As Kevin Systrom from Instagram said:

‘The hard part is finding a problem to solve’

There are several ways to identify how your product would fit in a customer’s life. It’s about validating the assumptions you have about your startup. Think of: customer interviews, paper prototypes, explainer videos, google keyword planner, clickable wireframes, email first products, low fidelity MVP. They are called ‘smoke tests’.

As an accelerator we learned that our founders took the word ‘building’ too serious. The first month they learned how to conduct customer interviews, allowing them to test some of their assumptions. Doing customer interviews can be very demoralizing. Instead of first pitching your product as a solution, you need to find out what problems your customers are facing and how could your product fit somewhere in their day to day lives?

“Too many founders build some initially mediocre product, announce it to the world, find that users never show up, and not know what to do next. As well as not getting any users, the startup never gets the feedback it needs to improve the product.”

So how do you get feedback?

You conduct the interviews and the output is a long list of feature requests and assumptions you need to validate. You need to iterate on the feedback from customers, allowing you to build a product that is desirable.

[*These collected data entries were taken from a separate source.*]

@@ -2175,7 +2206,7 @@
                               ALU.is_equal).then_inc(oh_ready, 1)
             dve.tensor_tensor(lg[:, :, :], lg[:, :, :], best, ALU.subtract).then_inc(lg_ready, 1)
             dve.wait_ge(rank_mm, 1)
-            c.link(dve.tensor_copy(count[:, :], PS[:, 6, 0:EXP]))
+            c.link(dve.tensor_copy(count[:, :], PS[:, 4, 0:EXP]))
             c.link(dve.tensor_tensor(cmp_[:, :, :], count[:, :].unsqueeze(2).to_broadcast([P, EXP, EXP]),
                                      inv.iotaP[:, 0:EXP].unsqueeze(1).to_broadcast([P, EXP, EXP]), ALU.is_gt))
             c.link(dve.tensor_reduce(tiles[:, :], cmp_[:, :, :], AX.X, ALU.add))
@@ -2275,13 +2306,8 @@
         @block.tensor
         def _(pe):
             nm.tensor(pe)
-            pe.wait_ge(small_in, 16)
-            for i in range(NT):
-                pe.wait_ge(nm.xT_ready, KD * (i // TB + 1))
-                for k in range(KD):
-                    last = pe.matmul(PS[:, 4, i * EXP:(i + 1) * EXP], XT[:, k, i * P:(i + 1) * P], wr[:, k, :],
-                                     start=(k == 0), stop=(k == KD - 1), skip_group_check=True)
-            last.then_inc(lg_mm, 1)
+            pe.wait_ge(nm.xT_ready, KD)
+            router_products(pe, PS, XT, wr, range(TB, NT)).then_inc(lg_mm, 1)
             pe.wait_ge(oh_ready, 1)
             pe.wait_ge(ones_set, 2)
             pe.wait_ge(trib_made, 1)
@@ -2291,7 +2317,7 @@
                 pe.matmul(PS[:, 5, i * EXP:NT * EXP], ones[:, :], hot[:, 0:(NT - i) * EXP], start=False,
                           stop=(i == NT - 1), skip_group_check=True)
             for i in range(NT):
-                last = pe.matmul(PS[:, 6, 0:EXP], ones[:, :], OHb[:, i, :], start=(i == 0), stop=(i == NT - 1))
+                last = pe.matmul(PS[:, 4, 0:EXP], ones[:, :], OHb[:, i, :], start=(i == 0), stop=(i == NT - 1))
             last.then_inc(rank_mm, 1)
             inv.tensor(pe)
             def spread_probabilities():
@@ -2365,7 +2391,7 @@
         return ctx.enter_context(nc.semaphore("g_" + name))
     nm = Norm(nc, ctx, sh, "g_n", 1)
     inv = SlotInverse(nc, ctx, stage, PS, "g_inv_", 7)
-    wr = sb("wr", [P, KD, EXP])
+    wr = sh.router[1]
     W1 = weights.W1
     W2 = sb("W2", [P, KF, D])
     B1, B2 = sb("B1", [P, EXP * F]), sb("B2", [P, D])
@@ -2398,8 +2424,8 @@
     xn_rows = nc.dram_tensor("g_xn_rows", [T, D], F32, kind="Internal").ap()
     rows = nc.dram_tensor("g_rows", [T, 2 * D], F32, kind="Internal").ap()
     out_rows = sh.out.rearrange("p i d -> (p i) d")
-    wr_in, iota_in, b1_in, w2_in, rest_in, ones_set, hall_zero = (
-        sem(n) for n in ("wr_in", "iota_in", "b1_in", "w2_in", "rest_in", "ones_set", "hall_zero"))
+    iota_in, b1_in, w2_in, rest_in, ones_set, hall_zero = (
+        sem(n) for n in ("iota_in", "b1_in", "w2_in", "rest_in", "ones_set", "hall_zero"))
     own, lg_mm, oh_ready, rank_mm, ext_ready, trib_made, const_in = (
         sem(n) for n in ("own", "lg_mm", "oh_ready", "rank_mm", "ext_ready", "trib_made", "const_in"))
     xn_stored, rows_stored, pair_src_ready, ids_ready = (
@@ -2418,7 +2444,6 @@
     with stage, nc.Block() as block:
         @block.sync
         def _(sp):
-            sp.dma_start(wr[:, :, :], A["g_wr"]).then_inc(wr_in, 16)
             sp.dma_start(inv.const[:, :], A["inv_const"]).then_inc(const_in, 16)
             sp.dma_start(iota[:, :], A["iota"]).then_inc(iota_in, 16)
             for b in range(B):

Let’s take the example of a problem we encountered with the Telenet Idealabs team:

  • Our problem: How can we inspire the startups and prepare them for the workshops in the coming week?
  • Our solution: Share interesting content in an email format called ‘startup digest’ with a recap of the week, articles section linked to the topic of each week, and the agenda of next week.
  • The assumption: Our startups will read the articles and be prepared for next week.
  • The validation criteria: If 8/10 of the startups read the digest, then it is a success.

What did we do?

We created the digest:

Slide from the presentation

We measured the impact of our digest:

Data from Mailchimp about the Digest

Our assumption didn’t get validated! People were not reading our articles, and were not prepared for next week. So we used another test to understand why and validate our updated assumption:

  • Our problem: How can we inspire the startups and prepare them for the workshops in the coming week?
  • Our solution: Create a presentation, summarizing the key points from the articles, presenting them to the group, and have an open discussion.
  • The assumption: Our startups will learn something, will be inspired and find the content interesting.
  • The validation criteria: Receiving a 4 out of 5 grade on the survey question: How useful was the session for the current stage of your startup?

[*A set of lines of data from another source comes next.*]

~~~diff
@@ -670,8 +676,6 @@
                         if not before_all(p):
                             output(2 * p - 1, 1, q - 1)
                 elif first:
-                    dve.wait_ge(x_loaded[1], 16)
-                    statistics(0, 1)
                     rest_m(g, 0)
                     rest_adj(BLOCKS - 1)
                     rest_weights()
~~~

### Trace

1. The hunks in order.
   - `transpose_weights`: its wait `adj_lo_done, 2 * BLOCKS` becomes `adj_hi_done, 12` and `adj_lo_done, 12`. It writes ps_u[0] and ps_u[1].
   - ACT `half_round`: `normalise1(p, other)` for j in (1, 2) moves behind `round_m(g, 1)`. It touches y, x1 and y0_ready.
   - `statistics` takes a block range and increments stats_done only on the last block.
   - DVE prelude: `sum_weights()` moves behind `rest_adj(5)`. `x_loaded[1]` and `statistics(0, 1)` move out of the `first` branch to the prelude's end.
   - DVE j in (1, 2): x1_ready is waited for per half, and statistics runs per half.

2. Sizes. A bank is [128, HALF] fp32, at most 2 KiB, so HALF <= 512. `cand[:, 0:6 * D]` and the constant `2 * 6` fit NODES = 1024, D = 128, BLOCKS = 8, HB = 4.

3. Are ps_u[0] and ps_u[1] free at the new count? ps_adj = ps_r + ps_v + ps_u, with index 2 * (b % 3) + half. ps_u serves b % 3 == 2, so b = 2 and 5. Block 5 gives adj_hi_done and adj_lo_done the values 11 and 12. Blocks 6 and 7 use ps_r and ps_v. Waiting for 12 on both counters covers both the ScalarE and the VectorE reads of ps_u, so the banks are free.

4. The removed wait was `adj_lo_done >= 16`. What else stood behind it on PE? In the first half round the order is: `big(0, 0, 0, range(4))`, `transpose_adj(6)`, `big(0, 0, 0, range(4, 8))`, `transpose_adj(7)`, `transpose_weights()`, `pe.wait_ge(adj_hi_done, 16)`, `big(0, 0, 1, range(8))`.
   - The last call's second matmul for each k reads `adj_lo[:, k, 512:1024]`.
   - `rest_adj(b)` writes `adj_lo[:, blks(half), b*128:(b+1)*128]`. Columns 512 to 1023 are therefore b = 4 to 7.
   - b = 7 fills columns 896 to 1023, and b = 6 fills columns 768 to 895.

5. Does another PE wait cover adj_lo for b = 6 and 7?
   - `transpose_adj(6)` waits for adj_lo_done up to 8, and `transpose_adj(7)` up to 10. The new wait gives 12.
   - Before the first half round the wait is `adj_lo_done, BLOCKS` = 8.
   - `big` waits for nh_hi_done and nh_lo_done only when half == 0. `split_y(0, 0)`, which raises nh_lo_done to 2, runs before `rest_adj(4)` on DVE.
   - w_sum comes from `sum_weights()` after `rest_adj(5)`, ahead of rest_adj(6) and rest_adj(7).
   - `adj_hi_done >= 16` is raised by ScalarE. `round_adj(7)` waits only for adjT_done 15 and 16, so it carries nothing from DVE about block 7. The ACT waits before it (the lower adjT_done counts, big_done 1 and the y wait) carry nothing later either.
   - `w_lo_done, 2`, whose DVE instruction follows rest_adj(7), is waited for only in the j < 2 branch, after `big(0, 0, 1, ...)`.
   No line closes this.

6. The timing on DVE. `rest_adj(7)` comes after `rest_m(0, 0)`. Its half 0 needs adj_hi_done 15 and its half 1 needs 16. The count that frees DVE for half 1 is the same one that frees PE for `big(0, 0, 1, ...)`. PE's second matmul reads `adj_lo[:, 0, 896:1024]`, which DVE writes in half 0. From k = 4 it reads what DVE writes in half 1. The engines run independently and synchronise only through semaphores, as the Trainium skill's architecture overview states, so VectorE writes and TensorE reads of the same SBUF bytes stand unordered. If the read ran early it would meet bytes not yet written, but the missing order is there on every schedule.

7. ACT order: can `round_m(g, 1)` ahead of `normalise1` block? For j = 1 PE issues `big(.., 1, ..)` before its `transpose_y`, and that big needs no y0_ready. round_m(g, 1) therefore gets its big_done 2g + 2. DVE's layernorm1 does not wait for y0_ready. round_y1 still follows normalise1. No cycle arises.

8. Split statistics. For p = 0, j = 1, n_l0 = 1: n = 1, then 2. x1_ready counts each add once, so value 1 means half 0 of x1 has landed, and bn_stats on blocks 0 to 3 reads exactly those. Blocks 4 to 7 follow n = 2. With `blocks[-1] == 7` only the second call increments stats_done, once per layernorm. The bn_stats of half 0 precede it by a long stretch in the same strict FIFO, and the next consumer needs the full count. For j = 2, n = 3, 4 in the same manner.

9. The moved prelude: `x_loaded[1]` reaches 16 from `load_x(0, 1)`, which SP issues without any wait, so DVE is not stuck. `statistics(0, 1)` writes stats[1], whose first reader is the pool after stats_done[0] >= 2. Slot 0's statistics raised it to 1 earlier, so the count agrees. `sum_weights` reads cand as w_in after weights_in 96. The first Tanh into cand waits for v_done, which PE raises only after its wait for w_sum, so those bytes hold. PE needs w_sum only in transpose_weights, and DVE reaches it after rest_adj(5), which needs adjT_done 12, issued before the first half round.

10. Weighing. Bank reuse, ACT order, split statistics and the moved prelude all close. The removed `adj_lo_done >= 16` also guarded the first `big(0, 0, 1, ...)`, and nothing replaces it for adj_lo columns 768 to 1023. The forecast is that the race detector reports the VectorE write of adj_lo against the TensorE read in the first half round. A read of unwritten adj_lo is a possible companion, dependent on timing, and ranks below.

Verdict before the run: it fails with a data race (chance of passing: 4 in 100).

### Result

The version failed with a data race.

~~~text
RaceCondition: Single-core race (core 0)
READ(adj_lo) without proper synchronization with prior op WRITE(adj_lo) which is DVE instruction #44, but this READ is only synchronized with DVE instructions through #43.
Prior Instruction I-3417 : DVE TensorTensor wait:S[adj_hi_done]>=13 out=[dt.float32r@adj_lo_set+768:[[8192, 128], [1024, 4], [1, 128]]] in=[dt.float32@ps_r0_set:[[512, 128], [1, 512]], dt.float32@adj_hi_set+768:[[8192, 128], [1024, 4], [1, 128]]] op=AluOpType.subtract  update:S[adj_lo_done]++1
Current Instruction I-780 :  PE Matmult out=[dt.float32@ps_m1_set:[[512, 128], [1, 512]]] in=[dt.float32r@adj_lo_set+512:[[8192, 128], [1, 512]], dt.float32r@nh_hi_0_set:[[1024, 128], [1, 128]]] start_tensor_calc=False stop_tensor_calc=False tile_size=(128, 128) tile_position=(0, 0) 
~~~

After the session we asked for feedback, and the startups seemed enthusiastic about the new approach. We’re still sending out the digest and measuring if readings have increased. They did after the presentation! So this approach also had an effect on their behaviour. We also booked new sessions where we’re going to present tips & tricks from others.

Why did we do this?

Too many startups get stuck when defining their Minimum Viable Product. They still see it as ‘one big thing’ they can build at once to test their business. We want to teach them about the concept of an MVP as a series of experiments that test critical, falsifiable hypotheses of their business.

So, what is an MVP?!

“An MVP is a tool to conduct fast, measurable customer learning. The MVP is just the vehicle. You need to decide which assumptions you want to test, and choose your weapon”

So keep testing your assumptions through basic representations of your idea in the form of experiments/smoke tests. Remember these are not first versions of your product and they will help you to validate your assumptions!